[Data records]
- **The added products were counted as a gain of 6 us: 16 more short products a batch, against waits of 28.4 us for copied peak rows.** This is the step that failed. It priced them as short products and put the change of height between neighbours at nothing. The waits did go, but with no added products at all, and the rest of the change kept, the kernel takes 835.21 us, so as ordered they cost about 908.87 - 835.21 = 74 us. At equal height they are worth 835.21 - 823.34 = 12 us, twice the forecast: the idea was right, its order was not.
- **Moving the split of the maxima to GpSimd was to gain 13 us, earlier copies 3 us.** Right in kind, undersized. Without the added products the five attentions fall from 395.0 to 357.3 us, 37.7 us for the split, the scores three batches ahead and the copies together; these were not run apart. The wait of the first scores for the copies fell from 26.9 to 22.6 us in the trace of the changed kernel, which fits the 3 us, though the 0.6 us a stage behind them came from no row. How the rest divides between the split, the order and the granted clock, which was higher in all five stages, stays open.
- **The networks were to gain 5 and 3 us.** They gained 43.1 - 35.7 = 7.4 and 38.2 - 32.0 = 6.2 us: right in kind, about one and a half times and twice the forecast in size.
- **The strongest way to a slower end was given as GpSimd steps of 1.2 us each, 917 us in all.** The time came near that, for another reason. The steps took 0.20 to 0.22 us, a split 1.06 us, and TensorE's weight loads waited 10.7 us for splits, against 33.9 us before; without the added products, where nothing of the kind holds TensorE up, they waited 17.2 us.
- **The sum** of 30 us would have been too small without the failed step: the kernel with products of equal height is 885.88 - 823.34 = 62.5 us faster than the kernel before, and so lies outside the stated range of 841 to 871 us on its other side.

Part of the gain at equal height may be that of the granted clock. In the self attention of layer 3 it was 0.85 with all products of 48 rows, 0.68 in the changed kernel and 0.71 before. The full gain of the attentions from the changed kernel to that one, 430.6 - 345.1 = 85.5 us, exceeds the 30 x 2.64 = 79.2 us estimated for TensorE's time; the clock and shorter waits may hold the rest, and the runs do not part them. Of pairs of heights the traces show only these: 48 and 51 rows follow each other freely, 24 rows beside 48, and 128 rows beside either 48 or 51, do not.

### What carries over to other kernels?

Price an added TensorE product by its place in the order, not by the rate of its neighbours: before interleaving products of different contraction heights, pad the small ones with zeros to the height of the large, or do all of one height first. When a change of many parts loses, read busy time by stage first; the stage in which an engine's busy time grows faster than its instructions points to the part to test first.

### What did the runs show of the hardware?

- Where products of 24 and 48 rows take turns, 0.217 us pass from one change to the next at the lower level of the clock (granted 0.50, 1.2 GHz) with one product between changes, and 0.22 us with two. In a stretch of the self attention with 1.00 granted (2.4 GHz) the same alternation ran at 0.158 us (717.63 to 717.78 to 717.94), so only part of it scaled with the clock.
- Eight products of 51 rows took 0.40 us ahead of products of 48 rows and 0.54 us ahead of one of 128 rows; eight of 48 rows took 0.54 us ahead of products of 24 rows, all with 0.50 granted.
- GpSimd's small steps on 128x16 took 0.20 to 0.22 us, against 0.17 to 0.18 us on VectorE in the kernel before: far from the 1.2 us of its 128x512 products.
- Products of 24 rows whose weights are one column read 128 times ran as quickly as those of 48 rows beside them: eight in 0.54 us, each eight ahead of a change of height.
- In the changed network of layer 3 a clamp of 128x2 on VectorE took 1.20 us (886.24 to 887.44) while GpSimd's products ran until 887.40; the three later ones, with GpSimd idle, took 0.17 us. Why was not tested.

Exercise directions:
Retype the entries exactly; leave nothing out.

Output for this exercise:
- **The added products were counted as a gain of 6 us: 16 more short products a batch, against waits of 28.4 us for copied peak rows.** This is the step that failed. It priced them as short products and put the change of height between neighbours at nothing. The waits did go, but with no added products at all, and the rest of the change kept, the kernel takes 835.21 us, so as ordered they cost about 908.87 - 835.21 = 74 us. At equal height they are worth 835.21 - 823.34 = 12 us, twice the forecast: the idea was right, its order was not.
- **Moving the split of the maxima to GpSimd was to gain 13 us, earlier copies 3 us.** Right in kind, undersized. Without the added products the five attentions fall from 395.0 to 357.3 us, 37.7 us for the split, the scores three batches ahead and the copies together; these were not run apart. The wait of the first scores for the copies fell from 26.9 to 22.6 us in the trace of the changed kernel, which fits the 3 us, though the 0.6 us a stage behind them came from no row. How the rest divides between the split, the order and the granted clock, which was higher in all five stages, stays open.
- **The networks were to gain 5 and 3 us.** They gained 43.1 - 35.7 = 7.4 and 38.2 - 32.0 = 6.2 us: right in kind, about one and a half times and twice the forecast in size.
- **The strongest way to a slower end was given as GpSimd steps of 1.2 us each, 917 us in all.** The time came near that, for another reason. The steps took 0.20 to 0.22 us, a split 1.06 us, and TensorE's weight loads waited 10.7 us for splits, against 33.9 us before; without the added products, where nothing of the kind holds TensorE up, they waited 17.2 us.
- **The sum** of 30 us would have been too small without the failed step: the kernel with products of equal height is 885.88 - 823.34 = 62.5 us faster than the kernel before, and so lies outside the stated range of 841 to 871 us on its other side.

Part of the gain at equal height may be that of the granted clock. In the self attention of layer 3 it was 0.85 with all products of 48 rows, 0.68 in the changed kernel and 0.71 before. The full gain of the attentions from the changed kernel to that one, 430.6 - 345.1 = 85.5 us, exceeds the 30 x 2.64 = 79.2 us estimated for TensorE's time; the clock and shorter waits may hold the rest, and the runs do not part them. Of pairs of heights the traces show only these: 48 and 51 rows follow each other freely, 24 rows beside 48, and 128 rows beside either 48 or 51, do not.

### What carries over to other kernels?

Price an added TensorE product by its place in the order, not by the rate of its neighbours: before interleaving products of different contraction heights, pad the small ones with zeros to the height of the large, or do all of one height first. When a change of many parts loses, read busy time by stage first; the stage in which an engine's busy time grows faster than its instructions points to the part to test first.

### What did the runs show of the hardware?

- Where products of 24 and 48 rows take turns, 0.217 us pass from one change to the next at the lower level of the clock (granted 0.50, 1.2 GHz) with one product between changes, and 0.22 us with two. In a stretch of the self attention with 1.00 granted (2.4 GHz) the same alternation ran at 0.158 us (717.63 to 717.78 to 717.94), so only part of it scaled with the clock.
- Eight products of 51 rows took 0.40 us ahead of products of 48 rows and 0.54 us ahead of one of 128 rows; eight of 48 rows took 0.54 us ahead of products of 24 rows, all with 0.50 granted.
- GpSimd's small steps on 128x16 took 0.20 to 0.22 us, against 0.17 to 0.18 us on VectorE in the kernel before: far from the 1.2 us of its 128x512 products.
- Products of 24 rows whose weights are one column read 128 times ran as quickly as those of 48 rows beside them: eight in 0.54 us, each eight ahead of a change of height.
- In the changed network of layer 3 a clamp of 128x2 on VectorE took 1.20 us (886.24 to 887.44) while GpSimd's products ran until 887.40; the three later ones, with GpSimd idle, took 0.17 us. Why was not tested.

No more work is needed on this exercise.